I kiss my way up to her face, tasting and smelling the sweet mango, and roll my hips, slipping into her easily. Her legs circle me, her arms hold me, her mouth adores me. Her breathy whimpers, my low grunts, her shallow cries, my extended moans, all mingle and meld together, creating the most beautiful music to make love to. My lips never leave hers. My groin grinds constantly. Her hips meet every roll. And when her short nails sink into my shoulders and she stiffens all over, I kiss her harder, pump firmer, groan louder.
Her yell of release triggers mine, and I come with force, groaning into her mouth as she whimpers into mine. And our eyes open at the exact same time. Meeting.
Love colliding.
I smile, inhale, and bury my face into her wet neck, tasting the salt of the air and of her sex sweat. “I missed you today,” I whisper, wondering why today more than any other day. Perhaps because after the call I took last night I know our time here with the sunshine constantly on our faces is coming to an untimely end. Life in St. Lucia is unbeatable. In fact, before last night, I was considering suggesting we buy a place here. Although I know that was already happening without saying.
“What’s going on with Danny and Rose?” Beau asks quietly, stroking soft circles across my back, making my shoulder blades pull together, my teeth gritting.
“You noticed something too, huh?”
“Yes, but she was cagey.”
“So was he.”
“So you don’t know what’s happened?”
“Not a clue. He hardly spoke a word the whole time I was with him.” I lick her skin, bite at her flesh, kiss her throat, and she writhes beneath me, sighing.
“So you didn’t discuss the fact that you both killed the wrong man?”
I smile into her skin before pulling out. “Actually, you killed the wrong man.”
Her nose wrinkles. “I was getting fed up with you two toddlers arguing about who was going to get the honor and pull the trigger.”
“Us two toddlers?” I ask, subtly laying my arm over hers above her head, effectively trapping them. She stiffens everywhere, which means her internal muscles squeeze my softening dick. It’s a fight to resist recharging and going again. “You want to recant that?” I walk my fingers down to her ribs, my look expectant, and she’s laughing before I even start tickling her. The sight is nothing short of perfection.

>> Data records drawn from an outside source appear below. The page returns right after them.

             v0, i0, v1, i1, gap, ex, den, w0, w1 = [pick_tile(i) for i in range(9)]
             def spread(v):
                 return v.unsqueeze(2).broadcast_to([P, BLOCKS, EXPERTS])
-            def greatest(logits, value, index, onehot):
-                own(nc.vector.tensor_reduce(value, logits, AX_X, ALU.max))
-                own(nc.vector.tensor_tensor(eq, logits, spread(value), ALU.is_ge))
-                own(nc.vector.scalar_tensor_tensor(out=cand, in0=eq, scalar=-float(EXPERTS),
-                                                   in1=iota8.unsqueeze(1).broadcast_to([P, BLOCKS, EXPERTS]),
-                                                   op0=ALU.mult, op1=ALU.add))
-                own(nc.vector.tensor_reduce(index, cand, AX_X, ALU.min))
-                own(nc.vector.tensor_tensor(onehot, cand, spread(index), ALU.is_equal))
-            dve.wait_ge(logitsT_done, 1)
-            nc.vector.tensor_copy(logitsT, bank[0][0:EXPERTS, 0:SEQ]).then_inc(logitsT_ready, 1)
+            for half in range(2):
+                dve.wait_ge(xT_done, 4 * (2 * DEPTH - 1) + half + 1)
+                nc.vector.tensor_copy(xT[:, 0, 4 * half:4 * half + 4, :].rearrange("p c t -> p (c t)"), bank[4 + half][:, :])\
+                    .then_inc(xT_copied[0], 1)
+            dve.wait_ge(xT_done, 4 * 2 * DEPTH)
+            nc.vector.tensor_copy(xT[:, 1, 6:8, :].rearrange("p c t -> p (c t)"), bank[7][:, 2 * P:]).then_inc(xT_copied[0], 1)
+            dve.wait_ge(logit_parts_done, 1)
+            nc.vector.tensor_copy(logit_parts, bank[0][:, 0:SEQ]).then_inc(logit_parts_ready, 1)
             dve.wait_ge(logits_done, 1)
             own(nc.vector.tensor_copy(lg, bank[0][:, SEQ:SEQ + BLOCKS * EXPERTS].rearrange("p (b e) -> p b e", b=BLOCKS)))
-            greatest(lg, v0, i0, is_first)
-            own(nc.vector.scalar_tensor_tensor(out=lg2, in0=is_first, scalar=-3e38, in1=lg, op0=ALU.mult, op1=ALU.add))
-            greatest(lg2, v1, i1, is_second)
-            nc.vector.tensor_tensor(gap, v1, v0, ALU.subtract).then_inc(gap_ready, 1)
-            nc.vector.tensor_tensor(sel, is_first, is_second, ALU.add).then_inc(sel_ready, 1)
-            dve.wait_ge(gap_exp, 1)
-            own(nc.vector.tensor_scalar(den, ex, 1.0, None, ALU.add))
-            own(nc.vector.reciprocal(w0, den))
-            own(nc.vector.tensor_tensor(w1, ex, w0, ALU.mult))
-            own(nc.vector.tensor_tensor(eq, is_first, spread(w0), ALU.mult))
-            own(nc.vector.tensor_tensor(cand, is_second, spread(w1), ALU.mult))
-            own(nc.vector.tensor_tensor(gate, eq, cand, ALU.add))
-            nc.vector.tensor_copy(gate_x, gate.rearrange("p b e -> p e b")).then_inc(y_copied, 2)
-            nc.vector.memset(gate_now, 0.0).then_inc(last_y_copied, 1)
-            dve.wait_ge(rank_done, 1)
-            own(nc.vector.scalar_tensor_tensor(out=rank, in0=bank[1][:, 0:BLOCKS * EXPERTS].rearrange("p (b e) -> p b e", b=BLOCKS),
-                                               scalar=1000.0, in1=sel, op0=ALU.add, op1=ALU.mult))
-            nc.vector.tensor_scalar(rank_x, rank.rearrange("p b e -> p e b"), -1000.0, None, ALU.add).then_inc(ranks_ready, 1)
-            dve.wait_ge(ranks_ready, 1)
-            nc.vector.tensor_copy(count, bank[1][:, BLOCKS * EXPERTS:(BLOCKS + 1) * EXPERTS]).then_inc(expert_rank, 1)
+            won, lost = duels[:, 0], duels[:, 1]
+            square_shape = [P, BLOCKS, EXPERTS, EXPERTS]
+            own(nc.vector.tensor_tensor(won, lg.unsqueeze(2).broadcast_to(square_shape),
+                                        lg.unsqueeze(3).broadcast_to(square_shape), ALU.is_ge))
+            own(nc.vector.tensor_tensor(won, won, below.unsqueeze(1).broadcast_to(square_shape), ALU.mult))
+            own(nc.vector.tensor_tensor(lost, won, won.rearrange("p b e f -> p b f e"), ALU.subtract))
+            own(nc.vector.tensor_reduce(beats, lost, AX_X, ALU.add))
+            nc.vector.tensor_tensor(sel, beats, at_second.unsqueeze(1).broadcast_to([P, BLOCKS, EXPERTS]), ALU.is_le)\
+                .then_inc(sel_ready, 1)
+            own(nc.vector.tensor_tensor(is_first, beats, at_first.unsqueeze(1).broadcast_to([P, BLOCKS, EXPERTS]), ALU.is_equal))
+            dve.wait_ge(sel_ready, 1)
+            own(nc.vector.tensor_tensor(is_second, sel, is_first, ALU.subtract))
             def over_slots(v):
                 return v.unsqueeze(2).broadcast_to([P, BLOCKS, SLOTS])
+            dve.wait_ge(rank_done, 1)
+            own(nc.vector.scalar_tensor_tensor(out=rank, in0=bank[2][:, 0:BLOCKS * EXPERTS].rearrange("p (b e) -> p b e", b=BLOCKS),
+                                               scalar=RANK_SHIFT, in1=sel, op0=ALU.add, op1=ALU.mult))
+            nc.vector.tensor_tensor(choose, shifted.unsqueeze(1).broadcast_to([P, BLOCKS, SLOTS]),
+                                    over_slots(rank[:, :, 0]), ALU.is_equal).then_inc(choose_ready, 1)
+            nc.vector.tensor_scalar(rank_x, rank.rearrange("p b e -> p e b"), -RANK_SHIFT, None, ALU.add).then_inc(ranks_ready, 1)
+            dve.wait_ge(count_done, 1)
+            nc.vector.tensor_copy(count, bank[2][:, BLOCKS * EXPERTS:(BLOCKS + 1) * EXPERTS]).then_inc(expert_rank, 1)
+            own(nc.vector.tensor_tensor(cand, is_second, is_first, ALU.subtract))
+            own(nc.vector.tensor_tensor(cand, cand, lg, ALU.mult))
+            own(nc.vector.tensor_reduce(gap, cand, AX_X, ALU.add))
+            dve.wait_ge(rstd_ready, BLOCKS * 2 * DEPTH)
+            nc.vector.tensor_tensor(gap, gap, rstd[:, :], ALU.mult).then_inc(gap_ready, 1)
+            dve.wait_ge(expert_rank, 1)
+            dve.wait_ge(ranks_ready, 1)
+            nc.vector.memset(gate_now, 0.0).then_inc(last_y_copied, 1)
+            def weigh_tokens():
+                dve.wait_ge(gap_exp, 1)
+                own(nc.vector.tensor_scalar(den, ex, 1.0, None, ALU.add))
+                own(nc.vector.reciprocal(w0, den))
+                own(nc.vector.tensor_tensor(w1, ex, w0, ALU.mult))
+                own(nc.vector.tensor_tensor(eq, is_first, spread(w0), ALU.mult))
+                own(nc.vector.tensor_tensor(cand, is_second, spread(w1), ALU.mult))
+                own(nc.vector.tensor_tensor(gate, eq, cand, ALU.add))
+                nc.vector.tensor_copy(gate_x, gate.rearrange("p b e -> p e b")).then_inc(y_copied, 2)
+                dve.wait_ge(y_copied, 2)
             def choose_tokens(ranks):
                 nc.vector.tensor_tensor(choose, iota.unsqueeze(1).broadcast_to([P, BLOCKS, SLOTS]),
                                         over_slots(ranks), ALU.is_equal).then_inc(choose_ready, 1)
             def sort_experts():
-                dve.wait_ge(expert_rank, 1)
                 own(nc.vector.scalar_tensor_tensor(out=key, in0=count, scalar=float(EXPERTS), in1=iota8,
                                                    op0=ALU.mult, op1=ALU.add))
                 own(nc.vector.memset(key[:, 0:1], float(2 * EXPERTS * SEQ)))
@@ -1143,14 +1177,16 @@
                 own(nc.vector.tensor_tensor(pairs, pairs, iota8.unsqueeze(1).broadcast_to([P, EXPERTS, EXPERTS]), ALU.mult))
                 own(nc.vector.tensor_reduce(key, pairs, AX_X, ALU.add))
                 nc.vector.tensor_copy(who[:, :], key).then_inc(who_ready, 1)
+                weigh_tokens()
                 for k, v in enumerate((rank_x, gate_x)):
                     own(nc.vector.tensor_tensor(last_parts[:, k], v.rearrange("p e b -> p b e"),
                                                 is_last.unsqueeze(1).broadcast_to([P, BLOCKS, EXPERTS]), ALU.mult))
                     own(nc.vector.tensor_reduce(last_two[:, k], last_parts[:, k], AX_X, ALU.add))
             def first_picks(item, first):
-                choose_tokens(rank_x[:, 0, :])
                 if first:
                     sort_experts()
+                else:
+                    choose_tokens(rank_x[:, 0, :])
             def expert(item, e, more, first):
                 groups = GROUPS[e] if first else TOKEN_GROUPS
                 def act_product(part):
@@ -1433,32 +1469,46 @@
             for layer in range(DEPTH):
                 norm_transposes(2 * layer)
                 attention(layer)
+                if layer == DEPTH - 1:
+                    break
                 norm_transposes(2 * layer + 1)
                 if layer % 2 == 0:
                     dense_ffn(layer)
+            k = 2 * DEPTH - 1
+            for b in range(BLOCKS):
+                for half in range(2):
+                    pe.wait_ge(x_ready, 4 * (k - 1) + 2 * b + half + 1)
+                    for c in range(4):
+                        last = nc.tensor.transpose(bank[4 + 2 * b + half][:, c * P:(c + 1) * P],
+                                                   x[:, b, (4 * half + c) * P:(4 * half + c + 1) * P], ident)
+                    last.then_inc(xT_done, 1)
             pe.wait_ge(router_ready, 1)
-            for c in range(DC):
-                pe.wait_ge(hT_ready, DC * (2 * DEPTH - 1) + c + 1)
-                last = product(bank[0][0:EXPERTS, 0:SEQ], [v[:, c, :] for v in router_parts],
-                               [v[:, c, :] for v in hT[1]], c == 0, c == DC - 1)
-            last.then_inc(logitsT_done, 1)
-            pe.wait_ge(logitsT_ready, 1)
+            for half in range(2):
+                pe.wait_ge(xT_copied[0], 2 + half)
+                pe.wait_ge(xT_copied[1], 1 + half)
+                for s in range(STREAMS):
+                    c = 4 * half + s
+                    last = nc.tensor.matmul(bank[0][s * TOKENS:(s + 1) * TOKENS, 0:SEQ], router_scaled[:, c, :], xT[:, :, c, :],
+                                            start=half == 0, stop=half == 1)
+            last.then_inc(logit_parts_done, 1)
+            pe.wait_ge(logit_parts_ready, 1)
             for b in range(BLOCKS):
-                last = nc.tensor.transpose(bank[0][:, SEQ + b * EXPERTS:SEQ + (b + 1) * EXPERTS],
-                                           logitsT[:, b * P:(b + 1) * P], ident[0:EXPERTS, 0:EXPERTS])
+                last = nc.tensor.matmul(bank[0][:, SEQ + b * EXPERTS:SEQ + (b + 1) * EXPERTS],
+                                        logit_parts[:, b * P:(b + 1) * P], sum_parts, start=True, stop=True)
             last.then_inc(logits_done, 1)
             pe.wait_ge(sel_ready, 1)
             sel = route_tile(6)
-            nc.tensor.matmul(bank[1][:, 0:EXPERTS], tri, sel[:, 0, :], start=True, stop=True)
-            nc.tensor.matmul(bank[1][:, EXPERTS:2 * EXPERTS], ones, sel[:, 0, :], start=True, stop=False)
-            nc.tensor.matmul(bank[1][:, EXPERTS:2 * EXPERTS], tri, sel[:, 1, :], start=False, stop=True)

“Nope,” she says, and suddenly she’s moving. So fast, I don’t have a moment to consider what the fuck is happening and how the fuck it’s happening. I land on my back with a thud and Beau is straddling me. I look around, seeing I’m on the floor. “Do you submit?” she asks, making me grin, my mind invaded with a million flashbacks of the very first time I had her pinned to a floor.
“Never,” I breathe.
“Good.” She slams her lips on mine and kisses the daylights out of me, her tongue violent in its swirls, her mouth insatiable. This. Fuck . . . me. I once told Beau I was scared of us. Terrified. And I still am, because loving this hard, loving this intensely, has got to be dangerous.
I roll us, going at her with equal ferocity, fisting her hair, our mouths mad and clumsy.
I hiss. “Fuck.”
Beau pulls away sharply, panting. “What?”
“Nothing,” I say through gritted teeth, pain searing me. I go back to her mouth, but she turns her head, denying me.
“I’m fine.”
“Sure, Rambo,” she mutters, forcing my torso up and looking at the dressing on my shoulder. “It’s wet.” Unimpressed eyes land on me. “Why didn’t you put a waterproof dressing on it?”